Dismissing Complaint with Prejudice for Failure to Join Decedent’s Estate As Indispensible Party was Improper

Posted on February 28, 2016

In Parker v. Parker, 2016 Fla. App. LEXIS 1441 (Fla. 4th DCA 2016), the Fourth DCA held that where Appellants filed suit to set aside Decedent’s inter vivos conveyances to Appellees, the trial court erred in dismissing their complaint with prejudice for failure to join Decedent’s estate as indispensable party. As the Decedent transferred the properties prior to his death, his estate was not an indispensable party under Section 733.607, Fla. Stat.

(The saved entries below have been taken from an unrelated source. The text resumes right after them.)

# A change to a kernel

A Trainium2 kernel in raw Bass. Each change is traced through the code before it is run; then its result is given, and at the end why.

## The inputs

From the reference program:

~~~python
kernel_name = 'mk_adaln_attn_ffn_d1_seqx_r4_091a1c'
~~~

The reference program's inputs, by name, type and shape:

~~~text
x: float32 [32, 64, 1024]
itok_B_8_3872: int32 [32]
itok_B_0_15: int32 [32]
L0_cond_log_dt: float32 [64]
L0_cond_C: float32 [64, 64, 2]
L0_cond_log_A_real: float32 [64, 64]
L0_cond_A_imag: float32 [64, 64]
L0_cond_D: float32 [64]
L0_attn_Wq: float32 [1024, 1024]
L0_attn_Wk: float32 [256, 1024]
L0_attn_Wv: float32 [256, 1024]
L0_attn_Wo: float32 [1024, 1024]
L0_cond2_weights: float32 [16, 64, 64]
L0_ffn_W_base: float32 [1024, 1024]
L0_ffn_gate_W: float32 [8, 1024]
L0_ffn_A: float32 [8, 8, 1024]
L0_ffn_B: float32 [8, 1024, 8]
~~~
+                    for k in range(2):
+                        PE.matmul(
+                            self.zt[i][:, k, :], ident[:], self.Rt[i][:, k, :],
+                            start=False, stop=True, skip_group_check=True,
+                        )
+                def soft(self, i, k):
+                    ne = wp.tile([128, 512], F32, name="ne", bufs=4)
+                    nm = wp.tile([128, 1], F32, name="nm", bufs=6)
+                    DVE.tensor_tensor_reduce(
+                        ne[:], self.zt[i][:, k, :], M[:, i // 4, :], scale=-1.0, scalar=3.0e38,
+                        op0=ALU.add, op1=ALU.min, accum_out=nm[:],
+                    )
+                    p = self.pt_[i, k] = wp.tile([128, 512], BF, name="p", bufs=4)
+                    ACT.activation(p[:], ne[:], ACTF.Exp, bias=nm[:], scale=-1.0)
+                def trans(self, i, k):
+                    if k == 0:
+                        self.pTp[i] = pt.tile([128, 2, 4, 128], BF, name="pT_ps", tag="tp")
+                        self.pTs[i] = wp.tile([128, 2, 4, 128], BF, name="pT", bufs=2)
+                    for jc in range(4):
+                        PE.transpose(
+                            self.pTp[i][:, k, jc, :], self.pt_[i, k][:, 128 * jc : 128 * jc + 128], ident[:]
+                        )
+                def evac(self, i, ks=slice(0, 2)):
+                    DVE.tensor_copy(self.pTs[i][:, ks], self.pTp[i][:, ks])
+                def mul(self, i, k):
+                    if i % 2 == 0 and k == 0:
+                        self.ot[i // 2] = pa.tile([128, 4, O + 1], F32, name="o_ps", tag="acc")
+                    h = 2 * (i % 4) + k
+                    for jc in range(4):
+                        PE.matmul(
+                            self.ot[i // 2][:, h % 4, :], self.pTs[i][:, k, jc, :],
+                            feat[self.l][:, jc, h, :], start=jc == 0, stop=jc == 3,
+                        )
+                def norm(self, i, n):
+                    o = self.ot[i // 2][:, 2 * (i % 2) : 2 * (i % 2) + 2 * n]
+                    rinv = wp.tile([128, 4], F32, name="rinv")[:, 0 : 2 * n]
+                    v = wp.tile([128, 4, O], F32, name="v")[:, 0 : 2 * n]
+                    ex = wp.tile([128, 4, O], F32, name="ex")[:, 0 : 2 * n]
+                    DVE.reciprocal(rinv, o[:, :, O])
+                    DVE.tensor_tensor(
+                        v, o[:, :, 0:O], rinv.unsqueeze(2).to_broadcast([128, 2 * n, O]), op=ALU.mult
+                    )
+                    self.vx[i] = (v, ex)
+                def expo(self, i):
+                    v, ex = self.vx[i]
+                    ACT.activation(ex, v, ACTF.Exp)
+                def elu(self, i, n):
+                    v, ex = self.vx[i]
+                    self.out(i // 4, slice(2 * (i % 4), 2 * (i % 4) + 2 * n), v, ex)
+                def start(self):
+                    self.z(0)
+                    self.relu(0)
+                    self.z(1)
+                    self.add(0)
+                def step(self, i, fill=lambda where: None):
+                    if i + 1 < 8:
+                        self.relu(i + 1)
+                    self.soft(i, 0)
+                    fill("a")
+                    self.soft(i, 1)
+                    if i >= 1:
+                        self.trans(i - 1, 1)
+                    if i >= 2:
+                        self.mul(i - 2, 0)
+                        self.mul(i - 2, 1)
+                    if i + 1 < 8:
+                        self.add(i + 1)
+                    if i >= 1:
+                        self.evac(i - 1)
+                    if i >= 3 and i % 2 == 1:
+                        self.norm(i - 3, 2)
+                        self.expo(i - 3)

In the subject case, Joe, Eddie, David, and Cornel Parker, (collectively, “Appellants”) and Sean, Joan, and Kevin Parker, along with Parkersquest, LLC, (collectively, “Appellees”) were opposing parties in a lawsuit to set aside conveyances of property by their late father and husband, Joe Parker, Sr. (“Decedent”). After being advised of his terminal medical condition, and fifteen days before his death in September 2006, Decedent and his wife, Joan Parker, transferred title to a total of seven properties, three to their son Sean Cornelius Parker, and four to an entity called Parkersquest, LLC. Parkersquest was created on the day the warranty deeds were executed, and was founded and solely owned by Sean. Decedent and Joan had one other son together, named Kevin. Seven months later, Appellants (Decedent’s children from other relationships) sued Appellees (their half-brothers their stepmother Joan, and Parkersquest) to set aside each of the warranty deeds. Their allegations included tortious interference with inheritance, unjust enrichment, and replevin to recover the properties as well as certain personal possessions and documents belonging to Decedent which were necessary to administer his estate.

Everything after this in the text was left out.